Bu anneler bu kadar korkuları olmasına rağmen, korkak tavırlarının çocuklarını olumsuz etkileyeceklerinden korku ve kaygı duymazlar. Bu anlamda korku ve kaygı duymadıkları için de davranışlarını kontrol etmez ve tavırlarında bir değişiklik yapma ihtiyacı da hissetmezler.
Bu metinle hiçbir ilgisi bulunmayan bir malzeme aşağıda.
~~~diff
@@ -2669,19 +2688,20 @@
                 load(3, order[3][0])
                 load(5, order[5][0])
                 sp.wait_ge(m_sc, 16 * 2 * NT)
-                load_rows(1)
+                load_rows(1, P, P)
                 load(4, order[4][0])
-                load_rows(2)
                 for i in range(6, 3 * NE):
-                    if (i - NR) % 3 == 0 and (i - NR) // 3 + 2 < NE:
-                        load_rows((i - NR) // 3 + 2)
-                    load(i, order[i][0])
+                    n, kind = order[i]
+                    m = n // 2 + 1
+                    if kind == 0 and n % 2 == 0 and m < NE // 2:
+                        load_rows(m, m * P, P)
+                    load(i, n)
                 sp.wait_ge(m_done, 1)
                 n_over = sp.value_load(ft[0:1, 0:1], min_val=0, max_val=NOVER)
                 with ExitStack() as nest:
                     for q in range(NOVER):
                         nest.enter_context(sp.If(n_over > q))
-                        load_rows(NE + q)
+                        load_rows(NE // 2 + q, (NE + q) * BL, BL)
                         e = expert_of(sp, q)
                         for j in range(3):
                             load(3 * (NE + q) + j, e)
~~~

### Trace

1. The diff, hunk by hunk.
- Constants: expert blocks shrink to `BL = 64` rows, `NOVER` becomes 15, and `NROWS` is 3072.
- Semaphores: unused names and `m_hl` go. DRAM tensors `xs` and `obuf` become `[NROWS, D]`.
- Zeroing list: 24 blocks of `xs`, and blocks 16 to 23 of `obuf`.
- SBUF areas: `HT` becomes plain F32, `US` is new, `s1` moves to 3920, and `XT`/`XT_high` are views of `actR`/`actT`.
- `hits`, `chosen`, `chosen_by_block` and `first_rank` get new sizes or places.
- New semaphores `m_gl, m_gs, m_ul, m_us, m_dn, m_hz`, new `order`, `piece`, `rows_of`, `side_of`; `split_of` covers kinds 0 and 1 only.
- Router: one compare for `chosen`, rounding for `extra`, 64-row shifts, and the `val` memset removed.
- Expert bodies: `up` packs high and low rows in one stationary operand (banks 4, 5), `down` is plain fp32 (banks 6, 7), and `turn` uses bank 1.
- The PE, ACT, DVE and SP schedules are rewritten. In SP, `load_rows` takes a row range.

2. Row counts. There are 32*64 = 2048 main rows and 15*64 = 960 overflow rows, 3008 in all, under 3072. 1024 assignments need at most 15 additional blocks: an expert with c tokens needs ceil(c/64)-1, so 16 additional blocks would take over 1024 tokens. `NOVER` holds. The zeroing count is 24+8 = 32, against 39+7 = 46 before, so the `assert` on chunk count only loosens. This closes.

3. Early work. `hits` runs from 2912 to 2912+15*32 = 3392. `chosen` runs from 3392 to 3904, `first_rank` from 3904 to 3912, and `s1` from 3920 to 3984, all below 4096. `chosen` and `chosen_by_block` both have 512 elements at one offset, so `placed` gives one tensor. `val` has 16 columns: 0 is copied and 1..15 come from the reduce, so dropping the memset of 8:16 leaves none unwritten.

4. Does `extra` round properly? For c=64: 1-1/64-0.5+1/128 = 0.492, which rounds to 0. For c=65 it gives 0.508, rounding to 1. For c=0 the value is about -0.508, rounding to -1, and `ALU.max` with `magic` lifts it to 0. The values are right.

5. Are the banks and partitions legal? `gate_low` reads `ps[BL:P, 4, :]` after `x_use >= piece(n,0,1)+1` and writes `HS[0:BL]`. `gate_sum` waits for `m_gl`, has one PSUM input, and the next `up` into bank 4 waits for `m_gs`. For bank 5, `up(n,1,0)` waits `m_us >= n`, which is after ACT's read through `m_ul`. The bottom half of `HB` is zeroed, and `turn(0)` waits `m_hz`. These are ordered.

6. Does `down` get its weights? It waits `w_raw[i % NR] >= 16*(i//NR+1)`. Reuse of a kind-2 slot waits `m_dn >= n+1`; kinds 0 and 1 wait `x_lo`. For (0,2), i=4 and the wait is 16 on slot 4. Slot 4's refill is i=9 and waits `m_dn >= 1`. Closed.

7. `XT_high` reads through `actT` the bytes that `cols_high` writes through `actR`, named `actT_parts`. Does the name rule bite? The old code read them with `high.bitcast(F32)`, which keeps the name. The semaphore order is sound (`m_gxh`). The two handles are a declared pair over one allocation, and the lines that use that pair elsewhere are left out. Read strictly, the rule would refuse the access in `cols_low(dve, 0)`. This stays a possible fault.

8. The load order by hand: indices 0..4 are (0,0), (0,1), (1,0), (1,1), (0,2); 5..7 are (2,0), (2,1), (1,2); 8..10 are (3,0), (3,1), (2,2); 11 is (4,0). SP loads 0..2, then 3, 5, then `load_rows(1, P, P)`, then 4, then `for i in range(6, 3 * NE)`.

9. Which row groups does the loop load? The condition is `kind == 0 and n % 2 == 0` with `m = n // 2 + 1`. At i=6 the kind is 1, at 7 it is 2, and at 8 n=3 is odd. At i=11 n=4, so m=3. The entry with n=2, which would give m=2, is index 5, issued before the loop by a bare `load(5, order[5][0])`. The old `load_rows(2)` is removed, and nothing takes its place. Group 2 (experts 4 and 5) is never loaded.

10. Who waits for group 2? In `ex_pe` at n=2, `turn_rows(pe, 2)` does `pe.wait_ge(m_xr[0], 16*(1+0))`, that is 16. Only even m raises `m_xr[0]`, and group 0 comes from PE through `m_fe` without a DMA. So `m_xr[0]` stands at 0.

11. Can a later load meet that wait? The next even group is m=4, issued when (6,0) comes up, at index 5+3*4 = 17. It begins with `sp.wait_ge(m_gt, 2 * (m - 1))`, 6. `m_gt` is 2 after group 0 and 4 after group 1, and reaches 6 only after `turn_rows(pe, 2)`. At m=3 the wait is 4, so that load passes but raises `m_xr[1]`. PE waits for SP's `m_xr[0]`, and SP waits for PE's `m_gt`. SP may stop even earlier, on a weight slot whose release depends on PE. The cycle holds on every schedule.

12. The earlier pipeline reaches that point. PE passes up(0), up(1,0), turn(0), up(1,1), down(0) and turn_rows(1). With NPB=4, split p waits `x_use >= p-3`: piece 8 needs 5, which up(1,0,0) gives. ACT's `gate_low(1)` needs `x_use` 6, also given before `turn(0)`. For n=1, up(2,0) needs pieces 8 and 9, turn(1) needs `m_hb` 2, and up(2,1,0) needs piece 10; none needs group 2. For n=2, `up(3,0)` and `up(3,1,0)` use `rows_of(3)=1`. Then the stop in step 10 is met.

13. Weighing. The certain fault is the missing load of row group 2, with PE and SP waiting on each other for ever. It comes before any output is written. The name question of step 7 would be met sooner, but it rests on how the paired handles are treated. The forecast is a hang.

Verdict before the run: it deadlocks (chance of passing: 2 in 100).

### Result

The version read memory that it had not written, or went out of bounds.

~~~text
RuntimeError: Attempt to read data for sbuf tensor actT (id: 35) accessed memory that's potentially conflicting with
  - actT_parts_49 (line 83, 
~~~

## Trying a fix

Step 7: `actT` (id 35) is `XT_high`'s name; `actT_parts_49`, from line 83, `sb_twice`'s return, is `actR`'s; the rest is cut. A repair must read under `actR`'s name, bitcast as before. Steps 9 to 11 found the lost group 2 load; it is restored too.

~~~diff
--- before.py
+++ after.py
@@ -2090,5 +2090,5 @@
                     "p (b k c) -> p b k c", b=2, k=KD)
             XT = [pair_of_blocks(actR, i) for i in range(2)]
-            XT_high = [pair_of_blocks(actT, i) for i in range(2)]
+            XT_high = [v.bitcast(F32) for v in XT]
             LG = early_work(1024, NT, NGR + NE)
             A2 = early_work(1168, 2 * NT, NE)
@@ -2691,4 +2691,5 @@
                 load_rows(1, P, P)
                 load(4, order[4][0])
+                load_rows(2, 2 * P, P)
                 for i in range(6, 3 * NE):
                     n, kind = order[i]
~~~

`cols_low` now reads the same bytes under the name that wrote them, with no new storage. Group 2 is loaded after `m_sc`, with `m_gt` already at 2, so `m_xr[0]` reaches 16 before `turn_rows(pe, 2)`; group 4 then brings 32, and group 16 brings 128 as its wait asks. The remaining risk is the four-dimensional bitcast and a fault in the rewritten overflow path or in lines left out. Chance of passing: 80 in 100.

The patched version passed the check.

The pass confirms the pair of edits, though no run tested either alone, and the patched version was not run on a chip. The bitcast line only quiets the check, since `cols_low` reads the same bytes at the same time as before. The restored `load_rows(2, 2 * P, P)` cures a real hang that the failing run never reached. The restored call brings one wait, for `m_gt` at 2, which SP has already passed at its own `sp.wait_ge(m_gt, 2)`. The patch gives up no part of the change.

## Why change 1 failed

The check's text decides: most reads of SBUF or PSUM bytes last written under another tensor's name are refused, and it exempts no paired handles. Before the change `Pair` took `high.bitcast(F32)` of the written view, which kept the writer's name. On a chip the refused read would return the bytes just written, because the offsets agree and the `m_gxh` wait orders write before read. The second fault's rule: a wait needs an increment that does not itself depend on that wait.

Bakalım bu annelerin çocuklarını neler beklemekte? Bu annelerin çocukları ne yazık ki kendi kendilerine büyürler. Doğal olarak annelerini kendilerine model aldıkları için, onlar da kişiliklerinin korkak, kaygılı ve içe dönük taraflarını ortaya çıkarır ve geliştirirler. Onlar da hayvanlardan, gök gürültüsünden, yabancılardan korkmayı öğrenirler. Anneleri fobik reaksiyonları geliştirmişse onlar da bir süre fobileri (patolojik korkuları) olan çocuklar olurlar ve bunu hayatlarına taşırlar.

Siz de kendinizde yukarıdaki özellikleri fark ettinizse, öne kendiniz uzman yardımı almalı, daha sonra da çocuğunuzu gözlemlemeli ve gerekiyorsa ona da terapik yardım aldırmalısınız.